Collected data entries
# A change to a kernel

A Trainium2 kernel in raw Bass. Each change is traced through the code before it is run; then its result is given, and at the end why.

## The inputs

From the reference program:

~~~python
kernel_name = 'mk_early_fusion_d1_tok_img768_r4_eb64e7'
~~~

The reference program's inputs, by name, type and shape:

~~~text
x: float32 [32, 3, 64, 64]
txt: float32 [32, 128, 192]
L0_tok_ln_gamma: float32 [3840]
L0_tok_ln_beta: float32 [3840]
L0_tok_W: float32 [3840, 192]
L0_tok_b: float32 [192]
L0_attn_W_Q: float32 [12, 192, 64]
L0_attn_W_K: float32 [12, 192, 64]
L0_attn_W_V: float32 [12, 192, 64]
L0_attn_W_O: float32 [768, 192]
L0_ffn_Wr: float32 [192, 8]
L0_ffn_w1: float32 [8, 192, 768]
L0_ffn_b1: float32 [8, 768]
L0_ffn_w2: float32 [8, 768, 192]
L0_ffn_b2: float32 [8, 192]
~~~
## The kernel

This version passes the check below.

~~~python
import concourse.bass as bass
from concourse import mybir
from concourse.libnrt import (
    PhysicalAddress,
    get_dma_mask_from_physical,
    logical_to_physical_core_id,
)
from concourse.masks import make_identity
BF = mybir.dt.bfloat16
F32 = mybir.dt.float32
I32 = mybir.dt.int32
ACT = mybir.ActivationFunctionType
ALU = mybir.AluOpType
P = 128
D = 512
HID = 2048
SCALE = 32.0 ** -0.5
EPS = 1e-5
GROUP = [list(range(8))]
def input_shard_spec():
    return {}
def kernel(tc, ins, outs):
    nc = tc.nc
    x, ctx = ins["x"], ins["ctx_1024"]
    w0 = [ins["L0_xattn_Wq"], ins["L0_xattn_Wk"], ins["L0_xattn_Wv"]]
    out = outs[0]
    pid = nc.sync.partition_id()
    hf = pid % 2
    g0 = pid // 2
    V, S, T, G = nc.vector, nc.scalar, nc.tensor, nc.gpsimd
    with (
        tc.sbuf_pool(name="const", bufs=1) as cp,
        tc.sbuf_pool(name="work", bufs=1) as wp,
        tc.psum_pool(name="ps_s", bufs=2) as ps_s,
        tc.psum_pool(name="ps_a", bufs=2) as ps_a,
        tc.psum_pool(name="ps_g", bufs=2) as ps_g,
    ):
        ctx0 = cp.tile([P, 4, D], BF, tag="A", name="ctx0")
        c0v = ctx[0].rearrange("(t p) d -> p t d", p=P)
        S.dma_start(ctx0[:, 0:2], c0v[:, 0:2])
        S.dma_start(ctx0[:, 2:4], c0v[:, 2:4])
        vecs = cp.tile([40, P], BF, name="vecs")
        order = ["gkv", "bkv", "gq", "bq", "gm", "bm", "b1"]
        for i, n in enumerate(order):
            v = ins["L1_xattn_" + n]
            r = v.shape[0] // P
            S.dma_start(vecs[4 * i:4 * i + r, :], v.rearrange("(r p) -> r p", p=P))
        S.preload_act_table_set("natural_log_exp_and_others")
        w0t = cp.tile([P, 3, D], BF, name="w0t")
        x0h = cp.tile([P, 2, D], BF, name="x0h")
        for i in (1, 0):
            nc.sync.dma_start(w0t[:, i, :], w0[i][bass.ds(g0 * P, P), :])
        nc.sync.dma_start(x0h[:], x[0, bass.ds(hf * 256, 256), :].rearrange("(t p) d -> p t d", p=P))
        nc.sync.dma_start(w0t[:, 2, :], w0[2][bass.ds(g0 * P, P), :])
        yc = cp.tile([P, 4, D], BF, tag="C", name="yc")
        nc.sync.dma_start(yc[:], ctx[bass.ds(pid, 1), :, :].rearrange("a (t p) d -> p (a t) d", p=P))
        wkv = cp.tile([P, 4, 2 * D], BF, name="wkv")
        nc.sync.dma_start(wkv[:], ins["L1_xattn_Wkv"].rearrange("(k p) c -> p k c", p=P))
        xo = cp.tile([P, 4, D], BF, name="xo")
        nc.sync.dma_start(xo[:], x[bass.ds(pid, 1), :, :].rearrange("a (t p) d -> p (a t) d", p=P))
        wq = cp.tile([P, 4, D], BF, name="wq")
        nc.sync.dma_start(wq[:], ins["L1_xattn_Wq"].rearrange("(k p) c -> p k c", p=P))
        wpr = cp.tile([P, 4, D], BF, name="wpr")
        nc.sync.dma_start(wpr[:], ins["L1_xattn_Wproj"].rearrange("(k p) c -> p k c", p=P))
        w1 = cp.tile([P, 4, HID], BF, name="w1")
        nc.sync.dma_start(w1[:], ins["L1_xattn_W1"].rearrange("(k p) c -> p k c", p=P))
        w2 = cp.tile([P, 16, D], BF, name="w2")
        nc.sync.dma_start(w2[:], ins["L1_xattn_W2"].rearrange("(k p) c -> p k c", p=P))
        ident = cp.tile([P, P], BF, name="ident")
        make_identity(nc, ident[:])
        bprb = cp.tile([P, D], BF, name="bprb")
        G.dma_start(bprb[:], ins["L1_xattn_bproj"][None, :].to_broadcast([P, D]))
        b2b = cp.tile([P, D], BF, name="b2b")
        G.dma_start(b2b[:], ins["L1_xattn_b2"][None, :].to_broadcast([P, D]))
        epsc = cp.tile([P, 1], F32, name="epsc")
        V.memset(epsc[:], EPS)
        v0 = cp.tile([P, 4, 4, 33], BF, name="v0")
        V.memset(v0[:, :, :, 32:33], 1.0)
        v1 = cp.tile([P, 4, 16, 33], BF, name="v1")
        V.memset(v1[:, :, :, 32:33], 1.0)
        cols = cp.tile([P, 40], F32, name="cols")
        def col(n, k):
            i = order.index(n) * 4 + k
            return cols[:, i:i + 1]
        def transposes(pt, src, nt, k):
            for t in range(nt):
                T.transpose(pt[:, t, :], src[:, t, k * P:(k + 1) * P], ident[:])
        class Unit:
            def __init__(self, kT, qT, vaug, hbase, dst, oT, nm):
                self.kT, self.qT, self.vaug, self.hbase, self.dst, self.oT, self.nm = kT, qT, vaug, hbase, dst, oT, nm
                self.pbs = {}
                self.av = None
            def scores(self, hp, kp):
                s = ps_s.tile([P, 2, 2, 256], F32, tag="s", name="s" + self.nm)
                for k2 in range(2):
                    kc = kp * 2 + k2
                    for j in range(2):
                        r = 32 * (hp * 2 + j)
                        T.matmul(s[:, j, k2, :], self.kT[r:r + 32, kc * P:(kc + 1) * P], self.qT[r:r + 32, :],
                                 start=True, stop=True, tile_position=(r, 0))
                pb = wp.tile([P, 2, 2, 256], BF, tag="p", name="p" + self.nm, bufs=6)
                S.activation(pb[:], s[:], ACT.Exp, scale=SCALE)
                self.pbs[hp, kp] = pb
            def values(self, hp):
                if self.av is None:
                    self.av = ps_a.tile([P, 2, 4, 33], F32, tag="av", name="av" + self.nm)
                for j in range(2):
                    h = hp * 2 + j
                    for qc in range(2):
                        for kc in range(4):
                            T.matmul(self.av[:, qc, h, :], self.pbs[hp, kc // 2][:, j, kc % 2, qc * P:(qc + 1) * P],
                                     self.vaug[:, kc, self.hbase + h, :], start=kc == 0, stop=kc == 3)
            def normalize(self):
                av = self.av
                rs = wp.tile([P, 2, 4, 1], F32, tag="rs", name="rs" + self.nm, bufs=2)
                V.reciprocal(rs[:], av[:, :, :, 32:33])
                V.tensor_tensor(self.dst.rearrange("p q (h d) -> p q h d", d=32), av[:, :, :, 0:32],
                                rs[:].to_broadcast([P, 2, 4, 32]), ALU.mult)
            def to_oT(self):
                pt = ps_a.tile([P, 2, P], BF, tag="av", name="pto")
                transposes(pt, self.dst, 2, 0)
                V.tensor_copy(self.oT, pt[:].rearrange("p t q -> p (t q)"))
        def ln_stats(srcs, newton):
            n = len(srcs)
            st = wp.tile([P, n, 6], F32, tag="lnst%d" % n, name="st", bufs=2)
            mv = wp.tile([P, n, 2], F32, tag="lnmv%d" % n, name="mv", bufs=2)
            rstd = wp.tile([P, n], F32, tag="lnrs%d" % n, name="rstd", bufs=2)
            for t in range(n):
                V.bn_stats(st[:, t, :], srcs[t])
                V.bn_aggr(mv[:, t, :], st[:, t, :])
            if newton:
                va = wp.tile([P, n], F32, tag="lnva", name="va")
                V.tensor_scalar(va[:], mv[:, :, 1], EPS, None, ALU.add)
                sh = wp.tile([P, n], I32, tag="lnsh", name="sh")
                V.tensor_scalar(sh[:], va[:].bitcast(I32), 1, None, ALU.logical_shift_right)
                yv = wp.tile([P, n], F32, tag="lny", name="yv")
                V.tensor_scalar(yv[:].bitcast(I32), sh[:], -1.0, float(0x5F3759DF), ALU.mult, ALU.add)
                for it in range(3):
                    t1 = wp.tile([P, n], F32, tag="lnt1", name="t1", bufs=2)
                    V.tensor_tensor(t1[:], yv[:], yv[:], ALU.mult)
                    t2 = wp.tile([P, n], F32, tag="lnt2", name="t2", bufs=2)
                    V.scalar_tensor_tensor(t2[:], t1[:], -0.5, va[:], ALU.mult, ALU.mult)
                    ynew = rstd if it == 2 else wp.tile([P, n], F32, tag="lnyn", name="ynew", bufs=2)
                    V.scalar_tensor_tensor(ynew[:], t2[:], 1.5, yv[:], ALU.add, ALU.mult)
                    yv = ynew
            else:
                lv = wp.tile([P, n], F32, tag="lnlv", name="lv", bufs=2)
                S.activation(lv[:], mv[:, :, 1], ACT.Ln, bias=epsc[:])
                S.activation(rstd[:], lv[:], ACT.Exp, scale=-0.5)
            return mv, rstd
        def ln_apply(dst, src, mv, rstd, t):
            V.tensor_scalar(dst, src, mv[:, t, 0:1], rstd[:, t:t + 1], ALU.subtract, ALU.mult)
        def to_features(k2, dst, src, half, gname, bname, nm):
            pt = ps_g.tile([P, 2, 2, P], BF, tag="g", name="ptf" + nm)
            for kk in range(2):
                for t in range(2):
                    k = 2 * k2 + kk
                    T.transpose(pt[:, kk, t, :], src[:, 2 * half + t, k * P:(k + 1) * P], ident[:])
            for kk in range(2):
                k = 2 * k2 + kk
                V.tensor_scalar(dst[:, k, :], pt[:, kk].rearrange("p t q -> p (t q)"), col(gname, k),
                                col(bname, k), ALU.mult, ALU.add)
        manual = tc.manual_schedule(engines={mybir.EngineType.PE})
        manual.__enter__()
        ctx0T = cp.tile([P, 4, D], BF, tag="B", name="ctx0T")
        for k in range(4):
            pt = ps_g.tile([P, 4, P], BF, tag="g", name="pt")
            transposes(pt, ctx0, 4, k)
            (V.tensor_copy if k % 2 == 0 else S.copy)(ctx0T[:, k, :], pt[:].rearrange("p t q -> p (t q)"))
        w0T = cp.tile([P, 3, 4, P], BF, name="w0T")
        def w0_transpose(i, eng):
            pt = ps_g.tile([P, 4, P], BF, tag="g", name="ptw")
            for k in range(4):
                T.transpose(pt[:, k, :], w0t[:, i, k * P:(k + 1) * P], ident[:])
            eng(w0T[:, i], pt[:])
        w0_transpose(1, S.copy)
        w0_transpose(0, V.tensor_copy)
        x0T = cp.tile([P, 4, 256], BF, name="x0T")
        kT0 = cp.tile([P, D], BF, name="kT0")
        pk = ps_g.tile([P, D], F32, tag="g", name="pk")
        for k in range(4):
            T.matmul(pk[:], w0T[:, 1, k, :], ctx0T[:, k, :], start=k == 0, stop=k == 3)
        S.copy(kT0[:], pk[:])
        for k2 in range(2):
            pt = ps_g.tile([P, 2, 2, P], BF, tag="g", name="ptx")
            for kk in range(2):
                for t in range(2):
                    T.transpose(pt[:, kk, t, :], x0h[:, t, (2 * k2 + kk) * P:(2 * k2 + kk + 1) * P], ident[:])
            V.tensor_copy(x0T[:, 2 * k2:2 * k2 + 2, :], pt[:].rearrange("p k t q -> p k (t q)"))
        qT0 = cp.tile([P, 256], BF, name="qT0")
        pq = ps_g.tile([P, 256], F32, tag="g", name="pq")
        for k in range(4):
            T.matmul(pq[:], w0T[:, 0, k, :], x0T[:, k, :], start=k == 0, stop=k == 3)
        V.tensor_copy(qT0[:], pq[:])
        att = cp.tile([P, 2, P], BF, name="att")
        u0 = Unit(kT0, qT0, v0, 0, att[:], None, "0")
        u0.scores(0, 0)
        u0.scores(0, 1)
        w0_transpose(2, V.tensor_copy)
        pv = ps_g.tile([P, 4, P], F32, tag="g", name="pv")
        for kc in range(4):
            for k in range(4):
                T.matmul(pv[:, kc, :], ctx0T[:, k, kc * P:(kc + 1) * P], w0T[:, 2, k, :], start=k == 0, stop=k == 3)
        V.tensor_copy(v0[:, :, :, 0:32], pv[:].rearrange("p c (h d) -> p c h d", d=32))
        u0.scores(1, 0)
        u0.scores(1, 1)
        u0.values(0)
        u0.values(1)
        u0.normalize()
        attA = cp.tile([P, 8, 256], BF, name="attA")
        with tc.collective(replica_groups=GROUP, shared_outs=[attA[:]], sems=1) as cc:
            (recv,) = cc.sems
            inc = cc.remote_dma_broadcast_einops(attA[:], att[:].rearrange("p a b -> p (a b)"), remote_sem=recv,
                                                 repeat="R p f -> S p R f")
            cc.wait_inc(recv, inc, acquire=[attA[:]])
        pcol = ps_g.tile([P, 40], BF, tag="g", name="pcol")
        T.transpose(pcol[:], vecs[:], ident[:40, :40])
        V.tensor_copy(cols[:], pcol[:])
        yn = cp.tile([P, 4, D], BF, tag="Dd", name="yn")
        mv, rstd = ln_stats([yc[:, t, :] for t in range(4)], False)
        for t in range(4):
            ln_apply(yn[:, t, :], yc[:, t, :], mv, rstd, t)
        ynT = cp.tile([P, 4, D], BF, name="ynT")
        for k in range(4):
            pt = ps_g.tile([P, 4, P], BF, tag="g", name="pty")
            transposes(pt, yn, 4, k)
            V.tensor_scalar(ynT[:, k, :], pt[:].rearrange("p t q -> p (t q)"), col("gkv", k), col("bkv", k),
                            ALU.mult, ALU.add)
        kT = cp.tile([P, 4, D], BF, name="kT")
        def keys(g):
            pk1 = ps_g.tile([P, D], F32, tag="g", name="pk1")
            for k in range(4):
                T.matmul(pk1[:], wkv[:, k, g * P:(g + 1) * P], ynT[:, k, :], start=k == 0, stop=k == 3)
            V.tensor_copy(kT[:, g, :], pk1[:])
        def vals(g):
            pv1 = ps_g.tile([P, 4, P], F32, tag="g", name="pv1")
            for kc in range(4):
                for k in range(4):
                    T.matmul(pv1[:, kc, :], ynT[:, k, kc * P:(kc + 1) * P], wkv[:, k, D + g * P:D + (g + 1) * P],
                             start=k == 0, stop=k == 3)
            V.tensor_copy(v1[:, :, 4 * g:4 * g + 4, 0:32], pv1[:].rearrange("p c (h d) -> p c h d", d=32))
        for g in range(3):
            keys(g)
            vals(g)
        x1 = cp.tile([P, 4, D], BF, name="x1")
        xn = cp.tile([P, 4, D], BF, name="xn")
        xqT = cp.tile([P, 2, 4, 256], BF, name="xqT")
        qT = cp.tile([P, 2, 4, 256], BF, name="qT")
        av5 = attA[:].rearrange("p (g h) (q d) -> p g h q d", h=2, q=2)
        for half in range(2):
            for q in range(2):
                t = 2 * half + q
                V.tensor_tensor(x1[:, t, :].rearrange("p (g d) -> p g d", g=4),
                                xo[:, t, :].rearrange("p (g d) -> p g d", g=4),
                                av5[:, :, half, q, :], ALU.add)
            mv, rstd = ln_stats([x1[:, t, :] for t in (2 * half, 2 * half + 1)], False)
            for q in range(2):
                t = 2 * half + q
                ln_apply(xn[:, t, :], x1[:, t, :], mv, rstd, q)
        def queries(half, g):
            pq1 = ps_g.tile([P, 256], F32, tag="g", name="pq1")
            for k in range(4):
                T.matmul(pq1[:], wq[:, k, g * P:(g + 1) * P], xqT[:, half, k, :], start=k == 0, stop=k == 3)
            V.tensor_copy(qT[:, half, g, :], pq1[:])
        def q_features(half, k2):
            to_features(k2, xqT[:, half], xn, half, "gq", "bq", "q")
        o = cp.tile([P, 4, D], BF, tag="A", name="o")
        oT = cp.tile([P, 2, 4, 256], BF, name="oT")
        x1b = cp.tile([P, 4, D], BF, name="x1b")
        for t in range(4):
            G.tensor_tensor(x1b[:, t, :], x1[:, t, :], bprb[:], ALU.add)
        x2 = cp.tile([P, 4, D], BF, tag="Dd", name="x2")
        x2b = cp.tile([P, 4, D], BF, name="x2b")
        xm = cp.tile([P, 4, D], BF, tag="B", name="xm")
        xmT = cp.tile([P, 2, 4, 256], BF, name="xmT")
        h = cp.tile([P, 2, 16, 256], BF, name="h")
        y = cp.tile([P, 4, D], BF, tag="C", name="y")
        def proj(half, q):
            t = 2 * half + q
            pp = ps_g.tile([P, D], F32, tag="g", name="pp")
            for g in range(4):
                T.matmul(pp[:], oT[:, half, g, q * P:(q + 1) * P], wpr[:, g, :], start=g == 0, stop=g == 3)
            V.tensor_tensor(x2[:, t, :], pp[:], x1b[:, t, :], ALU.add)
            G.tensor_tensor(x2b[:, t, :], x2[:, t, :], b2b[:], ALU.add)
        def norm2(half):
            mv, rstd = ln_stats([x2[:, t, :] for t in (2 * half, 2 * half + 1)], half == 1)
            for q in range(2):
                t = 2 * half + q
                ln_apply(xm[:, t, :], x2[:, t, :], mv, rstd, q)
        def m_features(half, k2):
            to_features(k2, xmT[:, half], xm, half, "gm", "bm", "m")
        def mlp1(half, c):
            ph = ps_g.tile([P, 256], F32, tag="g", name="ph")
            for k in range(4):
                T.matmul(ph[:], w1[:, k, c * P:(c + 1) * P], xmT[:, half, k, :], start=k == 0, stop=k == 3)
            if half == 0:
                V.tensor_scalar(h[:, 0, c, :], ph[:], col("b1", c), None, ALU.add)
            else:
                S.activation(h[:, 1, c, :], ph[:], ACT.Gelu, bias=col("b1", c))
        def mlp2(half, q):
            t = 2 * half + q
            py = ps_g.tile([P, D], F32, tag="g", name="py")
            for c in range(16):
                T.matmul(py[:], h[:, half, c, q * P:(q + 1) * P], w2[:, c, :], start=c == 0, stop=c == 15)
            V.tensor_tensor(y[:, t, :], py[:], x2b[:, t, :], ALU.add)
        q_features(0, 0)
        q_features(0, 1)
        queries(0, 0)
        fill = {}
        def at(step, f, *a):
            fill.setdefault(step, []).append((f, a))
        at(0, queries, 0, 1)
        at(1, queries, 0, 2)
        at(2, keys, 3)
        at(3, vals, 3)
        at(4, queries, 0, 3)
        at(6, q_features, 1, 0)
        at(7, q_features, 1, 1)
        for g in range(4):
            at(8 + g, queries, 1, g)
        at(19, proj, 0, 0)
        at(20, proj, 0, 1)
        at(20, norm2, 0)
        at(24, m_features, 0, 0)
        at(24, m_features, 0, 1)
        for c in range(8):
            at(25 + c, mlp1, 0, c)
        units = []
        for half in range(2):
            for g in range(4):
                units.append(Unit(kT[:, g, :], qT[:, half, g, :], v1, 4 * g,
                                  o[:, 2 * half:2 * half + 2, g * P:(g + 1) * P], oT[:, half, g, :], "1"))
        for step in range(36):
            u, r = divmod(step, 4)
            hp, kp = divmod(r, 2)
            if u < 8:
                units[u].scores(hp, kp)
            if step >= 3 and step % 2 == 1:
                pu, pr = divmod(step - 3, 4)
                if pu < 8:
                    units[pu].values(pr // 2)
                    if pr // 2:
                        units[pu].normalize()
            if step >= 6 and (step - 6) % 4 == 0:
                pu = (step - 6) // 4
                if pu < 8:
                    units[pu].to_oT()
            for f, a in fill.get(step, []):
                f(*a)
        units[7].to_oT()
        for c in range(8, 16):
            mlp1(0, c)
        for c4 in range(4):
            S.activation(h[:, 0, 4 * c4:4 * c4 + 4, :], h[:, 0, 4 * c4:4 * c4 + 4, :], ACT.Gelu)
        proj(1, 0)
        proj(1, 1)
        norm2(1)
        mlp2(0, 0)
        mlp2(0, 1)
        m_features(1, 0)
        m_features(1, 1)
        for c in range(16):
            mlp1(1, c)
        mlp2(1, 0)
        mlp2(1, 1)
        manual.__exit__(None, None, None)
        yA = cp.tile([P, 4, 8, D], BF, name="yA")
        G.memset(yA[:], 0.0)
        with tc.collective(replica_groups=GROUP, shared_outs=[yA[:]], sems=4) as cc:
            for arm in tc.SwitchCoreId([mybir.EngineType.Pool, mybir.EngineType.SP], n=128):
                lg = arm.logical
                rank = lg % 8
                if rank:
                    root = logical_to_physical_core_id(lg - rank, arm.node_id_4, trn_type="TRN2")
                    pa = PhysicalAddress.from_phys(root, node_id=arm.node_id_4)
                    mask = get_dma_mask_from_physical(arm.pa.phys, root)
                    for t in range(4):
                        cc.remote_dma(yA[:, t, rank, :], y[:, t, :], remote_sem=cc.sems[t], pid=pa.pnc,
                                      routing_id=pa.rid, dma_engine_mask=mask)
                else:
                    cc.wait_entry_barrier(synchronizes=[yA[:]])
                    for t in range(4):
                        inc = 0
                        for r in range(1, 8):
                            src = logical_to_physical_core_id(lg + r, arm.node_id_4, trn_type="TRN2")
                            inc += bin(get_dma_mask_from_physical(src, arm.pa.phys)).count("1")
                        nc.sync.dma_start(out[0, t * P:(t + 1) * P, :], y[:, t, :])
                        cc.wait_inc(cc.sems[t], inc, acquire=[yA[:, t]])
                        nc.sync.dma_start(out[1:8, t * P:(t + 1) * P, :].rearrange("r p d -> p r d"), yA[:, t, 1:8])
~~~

**EXERCISE**
All lines with the string "ynew" must be copied from the data.

**ANSWER**
                    ynew = rstd if it == 2 else wp.tile([P, n], F32, tag="lnyn", name="ynew", bufs=2)
                    V.scalar_tensor_tensor(ynew[:], t2[:], 1.5, yv[:], ALU.add, ALU.mult)
                    yv = ynew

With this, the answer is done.